Вплоть до самого Староневского они продолжали придерживаться выбранных ролей - Алексей Иванович держал над головою Марты Иоганновны открытый зонт, а сам вышагивал сзади, поотстав на полшага. Но поймав на проспекте извозчика, они с комедией покончили: Шумилов сложил зонт и сел подле госпожи Раухвельд.

- Что скажете, Алексей Иванович? - осведомилась Марта Иоганновна. - Как удался наш цирк? Довольны ли результатом?

- Более чем доволен, - сознался Шумилов, - Я ваш должник, и с меня к сегодняшнему ужину бутылка лучшего шампанского.

- Полноте, Алексей Иванович, давайте иначе договоримся: когда закончите дело, вы мне обо всём расскажете. Должна же я знать, в чём именно принимала участие, стоически изображая самодовольную барыню!

- Договорились, - легко согласился Шумилов. - Я бы вам и так рассказал о своём расследовании. Что же касается сегодняшнего посещения банковской конторы, то скажу честно, результат превзошёл мои ожидания. Я и не смел подумать о том, чтобы увидеть всю стопу торгуемых облигаций. Хотел составить представление об их количестве по косвенным, так сказать, признакам. А когда молодой Мейер бухнул на стол эту пачку, я просто глазам своим не поверил.

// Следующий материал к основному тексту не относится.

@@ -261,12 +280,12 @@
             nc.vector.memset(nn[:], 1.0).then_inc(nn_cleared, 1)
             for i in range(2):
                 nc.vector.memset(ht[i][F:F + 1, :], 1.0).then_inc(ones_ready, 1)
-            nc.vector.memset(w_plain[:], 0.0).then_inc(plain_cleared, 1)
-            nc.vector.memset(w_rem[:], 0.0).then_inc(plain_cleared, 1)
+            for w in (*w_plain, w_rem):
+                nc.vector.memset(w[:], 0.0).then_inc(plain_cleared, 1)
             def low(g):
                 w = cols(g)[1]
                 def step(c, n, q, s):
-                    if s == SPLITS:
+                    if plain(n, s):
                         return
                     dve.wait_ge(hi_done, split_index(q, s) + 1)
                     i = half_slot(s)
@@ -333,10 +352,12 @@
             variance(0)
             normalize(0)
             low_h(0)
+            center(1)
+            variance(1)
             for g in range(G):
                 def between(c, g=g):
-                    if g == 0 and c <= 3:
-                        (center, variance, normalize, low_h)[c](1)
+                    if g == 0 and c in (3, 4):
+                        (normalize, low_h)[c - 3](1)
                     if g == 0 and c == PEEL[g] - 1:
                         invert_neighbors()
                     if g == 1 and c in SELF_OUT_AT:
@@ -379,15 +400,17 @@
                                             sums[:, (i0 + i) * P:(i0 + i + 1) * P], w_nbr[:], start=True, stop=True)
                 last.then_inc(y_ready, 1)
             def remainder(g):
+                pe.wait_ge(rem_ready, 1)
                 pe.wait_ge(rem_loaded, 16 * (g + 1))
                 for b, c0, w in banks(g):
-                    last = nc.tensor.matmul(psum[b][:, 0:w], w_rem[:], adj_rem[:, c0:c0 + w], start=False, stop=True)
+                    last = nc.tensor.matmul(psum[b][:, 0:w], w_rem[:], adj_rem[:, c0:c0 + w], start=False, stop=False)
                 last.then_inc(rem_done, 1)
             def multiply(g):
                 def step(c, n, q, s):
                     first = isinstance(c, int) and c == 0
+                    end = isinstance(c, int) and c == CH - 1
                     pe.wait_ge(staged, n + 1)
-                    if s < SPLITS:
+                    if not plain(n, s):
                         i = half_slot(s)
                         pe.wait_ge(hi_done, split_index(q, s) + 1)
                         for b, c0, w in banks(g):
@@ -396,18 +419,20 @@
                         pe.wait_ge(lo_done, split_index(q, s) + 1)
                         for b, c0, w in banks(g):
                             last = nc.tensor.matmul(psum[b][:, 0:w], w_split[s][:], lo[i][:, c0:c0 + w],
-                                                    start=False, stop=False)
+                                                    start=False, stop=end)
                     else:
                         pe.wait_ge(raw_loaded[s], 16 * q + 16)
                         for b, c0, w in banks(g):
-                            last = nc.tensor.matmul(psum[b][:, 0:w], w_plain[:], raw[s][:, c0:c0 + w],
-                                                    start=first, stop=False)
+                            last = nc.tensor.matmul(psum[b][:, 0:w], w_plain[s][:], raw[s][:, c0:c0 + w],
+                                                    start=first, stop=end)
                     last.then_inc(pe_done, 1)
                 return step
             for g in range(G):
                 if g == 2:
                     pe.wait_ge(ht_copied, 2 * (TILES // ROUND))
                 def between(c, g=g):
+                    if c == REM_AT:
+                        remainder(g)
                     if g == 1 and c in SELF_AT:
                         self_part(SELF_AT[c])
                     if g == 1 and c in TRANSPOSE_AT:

- Видите, что делает с человеком грубая лесть! - со смехом заметила госпожа Раухвельд. - Я подчеркнула достоинства еврейской нации, чем чрезвычайно польстила самолюбию банковского клерка. Он в ответ расстарался как мог. Даже очень умные люди порой отчаянно глупеют, заслышав похвалу в свой адрес. Опять же, в действиях Лейбы Соломоновича не обошлось без толики снобизма. Кем, кстати, вы меня отрекомендовали привратнику?

- Как мы и договаривались загодя: вы - баронесса, сестра посланника в Вене, а ныне товарища министра.

- Вот видите, сестре товарища министра - пусть даже неизвестно какого! - возражать весьма проблематично. Особенно когда она так третирует слугу! Вот вам пословица: бей своих - чужие бояться будут. Если я так третирую слугу, так что же я сделаю с совершенно посторонним человеком? - спрашивает себя каждый.

- Да уж, - засмеялся Шумилов, вспоминая, как Марта Иоганновна выговаривала ему: "Петруша - ты пентюх… Петруша - ты увалень… Петруша, учиться надо… Что, так и будем сидеть?"… - Замечательно, всё у вас получилось в высшей степени натурально. У вас большой сценический дар.

- Ладно-ладно, не подхалимствуйте! Вы, Алексей Иванович, лучше вот что скажите: это те самые облигации, поиском которых вы заняты, или нет?

- А вот это, Марта Иоганновна, я надеюсь установить уже завтра.

9

Государственная комиссия погашения долгов занимала здание на пересечении Казанской улицы и Демидова переулка. Дом этот, хотя и выглядел внушительно, с самого момента своей постройки в эпоху Государя Николая Павловича серьёзного фасадного ремонта не имел, а поэтому штукатурка кое-где пошла сетью заметных трещин, лепные украшения покрылись толстым слоем серой многолетней пыли, краска выцвела. Внутри, однако, интерьер особняка носил следы совсем недавнего ремонта: тут явственно ощущался запах свежей штукатурки, бросались в глаза девственно чистые откосы окон, точно выведенные углы, сияющая белизной лепнина на потолке - одним словом, всё свидетельствовало о масштабных отделочных работах.

Шумилов, зайдя в здание со стороны подъезда на Казанской, обратился к старшему швейцару, назвав себя и изложив цель посещения. Узнав, что посетитель разыскивает господина Управляющего Комиссией и притом явился по предварительной договорённости, швейцар поручил помощнику сопроводить визитёра в приёмную.